§ ACTION ITEM
Line count for "activation": give how many lines in the data below contain it, with no other words.

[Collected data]
[Start of Attachment]
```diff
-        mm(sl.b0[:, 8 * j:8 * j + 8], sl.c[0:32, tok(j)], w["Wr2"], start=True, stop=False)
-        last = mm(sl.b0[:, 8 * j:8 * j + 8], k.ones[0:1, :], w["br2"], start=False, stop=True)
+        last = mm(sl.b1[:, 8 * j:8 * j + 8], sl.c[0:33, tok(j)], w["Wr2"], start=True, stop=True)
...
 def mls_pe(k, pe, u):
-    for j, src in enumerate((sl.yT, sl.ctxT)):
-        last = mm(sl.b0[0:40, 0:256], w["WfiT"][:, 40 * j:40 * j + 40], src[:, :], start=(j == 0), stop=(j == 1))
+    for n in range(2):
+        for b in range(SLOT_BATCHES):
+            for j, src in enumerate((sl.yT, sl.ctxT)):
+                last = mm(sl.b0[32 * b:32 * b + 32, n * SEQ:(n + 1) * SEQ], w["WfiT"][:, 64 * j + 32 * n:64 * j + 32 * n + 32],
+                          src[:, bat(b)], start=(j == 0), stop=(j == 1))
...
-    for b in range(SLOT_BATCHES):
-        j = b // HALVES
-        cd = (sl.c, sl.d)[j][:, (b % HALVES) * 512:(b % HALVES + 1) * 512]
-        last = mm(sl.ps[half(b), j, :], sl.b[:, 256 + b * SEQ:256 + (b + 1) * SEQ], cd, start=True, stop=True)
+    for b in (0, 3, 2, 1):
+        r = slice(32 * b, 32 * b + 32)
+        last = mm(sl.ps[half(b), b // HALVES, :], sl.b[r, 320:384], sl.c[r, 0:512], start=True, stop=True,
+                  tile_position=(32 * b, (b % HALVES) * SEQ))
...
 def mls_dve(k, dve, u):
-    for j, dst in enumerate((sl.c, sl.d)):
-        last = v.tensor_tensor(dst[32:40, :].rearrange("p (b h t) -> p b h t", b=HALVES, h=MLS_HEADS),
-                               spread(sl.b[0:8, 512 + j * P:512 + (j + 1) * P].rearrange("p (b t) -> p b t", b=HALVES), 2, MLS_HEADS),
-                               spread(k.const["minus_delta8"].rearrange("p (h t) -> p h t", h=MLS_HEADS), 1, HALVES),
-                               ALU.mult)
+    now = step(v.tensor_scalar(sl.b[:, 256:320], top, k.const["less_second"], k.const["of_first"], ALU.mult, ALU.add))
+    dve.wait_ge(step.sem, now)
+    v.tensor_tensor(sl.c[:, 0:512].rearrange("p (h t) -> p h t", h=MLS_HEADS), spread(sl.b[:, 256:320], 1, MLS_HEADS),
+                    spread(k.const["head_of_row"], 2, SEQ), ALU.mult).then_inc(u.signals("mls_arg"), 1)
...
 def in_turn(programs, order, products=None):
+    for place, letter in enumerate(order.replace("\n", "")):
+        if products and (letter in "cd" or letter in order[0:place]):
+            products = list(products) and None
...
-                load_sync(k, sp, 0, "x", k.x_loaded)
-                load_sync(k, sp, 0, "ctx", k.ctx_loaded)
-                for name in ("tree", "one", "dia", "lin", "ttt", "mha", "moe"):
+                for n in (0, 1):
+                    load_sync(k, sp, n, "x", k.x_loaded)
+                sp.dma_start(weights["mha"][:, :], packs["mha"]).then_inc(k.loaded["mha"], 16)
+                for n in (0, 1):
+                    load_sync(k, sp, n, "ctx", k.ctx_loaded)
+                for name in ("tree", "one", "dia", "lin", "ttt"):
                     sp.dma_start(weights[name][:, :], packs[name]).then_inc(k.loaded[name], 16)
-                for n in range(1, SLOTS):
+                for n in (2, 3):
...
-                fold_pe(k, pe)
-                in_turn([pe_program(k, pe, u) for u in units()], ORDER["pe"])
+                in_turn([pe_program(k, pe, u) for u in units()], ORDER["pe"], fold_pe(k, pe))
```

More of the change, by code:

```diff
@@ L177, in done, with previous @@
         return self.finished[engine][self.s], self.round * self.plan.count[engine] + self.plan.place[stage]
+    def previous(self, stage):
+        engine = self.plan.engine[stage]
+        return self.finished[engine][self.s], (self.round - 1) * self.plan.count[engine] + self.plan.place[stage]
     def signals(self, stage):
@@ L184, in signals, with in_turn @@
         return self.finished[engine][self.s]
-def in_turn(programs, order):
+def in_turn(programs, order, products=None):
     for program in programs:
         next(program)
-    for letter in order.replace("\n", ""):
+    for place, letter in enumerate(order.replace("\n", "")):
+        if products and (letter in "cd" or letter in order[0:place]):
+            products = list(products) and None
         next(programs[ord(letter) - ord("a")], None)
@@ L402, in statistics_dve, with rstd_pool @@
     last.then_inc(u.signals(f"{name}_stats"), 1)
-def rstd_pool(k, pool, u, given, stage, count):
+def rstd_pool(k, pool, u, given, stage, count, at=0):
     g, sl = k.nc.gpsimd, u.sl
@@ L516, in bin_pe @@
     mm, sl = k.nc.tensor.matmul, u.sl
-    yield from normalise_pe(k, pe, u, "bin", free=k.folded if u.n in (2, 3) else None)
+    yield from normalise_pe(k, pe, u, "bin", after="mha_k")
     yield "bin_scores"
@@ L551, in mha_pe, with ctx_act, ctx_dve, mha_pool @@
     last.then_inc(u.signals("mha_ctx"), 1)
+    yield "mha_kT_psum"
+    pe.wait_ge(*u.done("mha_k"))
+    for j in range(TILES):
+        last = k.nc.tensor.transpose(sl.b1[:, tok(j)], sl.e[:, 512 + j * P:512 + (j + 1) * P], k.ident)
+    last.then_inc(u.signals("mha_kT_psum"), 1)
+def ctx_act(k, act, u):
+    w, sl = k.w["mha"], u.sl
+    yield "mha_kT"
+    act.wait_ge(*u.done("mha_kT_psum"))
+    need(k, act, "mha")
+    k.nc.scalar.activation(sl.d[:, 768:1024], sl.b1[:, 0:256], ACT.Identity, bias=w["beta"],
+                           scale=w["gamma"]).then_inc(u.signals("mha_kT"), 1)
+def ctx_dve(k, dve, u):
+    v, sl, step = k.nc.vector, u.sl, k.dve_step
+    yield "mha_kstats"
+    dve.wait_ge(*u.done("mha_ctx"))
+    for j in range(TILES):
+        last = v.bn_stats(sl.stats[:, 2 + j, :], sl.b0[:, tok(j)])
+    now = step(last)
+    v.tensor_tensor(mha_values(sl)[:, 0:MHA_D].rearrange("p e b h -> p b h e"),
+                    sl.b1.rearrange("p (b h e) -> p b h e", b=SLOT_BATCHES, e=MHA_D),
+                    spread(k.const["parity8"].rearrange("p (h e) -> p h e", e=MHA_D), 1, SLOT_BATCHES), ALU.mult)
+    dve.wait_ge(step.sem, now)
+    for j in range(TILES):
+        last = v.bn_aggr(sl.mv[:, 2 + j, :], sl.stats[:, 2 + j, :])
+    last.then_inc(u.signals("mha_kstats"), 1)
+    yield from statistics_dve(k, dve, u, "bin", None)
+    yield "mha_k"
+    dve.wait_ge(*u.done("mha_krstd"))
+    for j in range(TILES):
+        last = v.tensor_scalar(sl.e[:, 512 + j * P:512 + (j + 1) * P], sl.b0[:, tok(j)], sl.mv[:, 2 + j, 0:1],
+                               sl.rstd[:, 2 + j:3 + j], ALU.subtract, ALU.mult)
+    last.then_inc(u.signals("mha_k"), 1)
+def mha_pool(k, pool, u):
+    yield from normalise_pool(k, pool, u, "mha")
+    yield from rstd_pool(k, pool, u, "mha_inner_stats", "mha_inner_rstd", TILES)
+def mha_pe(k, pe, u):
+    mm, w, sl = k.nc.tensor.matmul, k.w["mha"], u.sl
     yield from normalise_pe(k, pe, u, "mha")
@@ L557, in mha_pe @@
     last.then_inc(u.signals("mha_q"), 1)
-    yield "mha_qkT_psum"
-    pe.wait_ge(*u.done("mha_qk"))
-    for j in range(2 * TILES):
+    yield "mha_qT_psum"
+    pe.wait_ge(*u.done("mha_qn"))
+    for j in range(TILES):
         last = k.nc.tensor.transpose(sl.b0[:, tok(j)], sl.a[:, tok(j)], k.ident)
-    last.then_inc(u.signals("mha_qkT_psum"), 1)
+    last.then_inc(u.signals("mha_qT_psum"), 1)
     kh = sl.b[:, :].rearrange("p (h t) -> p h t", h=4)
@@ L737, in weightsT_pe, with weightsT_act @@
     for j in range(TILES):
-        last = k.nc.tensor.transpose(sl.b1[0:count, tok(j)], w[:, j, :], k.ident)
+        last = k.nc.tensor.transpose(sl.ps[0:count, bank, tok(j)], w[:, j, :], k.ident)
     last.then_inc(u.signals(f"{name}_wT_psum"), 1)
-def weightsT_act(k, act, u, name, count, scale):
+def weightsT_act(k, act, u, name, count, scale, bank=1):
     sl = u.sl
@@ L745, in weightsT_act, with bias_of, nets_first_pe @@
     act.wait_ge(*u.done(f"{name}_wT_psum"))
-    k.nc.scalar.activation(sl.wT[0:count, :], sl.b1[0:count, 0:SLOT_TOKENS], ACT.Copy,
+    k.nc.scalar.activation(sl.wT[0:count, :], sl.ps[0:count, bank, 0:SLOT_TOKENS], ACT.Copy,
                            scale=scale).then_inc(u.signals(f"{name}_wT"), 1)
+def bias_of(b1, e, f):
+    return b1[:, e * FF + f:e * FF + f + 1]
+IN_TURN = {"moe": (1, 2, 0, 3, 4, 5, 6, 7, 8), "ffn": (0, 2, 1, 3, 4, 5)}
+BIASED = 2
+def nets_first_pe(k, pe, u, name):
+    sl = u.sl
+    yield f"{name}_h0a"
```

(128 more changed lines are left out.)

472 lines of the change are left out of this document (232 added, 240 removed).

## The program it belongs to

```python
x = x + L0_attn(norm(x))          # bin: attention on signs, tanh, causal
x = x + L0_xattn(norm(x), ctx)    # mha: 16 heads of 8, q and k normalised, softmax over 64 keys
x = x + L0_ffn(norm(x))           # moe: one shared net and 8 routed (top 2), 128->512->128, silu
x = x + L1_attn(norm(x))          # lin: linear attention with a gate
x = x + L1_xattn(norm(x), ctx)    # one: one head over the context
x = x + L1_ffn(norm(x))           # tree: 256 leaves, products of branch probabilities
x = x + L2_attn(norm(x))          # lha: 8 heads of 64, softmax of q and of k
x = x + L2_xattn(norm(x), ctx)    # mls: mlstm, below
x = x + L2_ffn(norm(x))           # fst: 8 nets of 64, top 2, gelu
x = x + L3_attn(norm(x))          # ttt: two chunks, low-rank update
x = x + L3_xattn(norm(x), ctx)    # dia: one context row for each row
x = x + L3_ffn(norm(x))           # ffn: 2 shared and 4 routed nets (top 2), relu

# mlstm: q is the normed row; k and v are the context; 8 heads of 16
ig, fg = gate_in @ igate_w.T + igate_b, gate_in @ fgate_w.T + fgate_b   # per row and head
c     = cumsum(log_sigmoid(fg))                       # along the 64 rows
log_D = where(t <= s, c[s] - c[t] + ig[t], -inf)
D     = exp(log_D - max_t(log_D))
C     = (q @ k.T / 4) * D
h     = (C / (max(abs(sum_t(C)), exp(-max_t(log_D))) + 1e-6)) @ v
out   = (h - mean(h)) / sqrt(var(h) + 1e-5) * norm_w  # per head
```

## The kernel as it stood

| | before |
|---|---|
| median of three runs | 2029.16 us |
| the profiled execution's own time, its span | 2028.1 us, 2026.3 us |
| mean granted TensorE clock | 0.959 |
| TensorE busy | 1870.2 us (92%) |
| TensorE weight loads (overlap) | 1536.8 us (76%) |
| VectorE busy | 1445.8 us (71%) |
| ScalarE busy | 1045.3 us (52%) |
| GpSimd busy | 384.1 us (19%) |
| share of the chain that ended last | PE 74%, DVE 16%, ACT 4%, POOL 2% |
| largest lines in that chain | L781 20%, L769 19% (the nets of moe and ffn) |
[End of Attachment]
§ EXPECTED ANSWER
3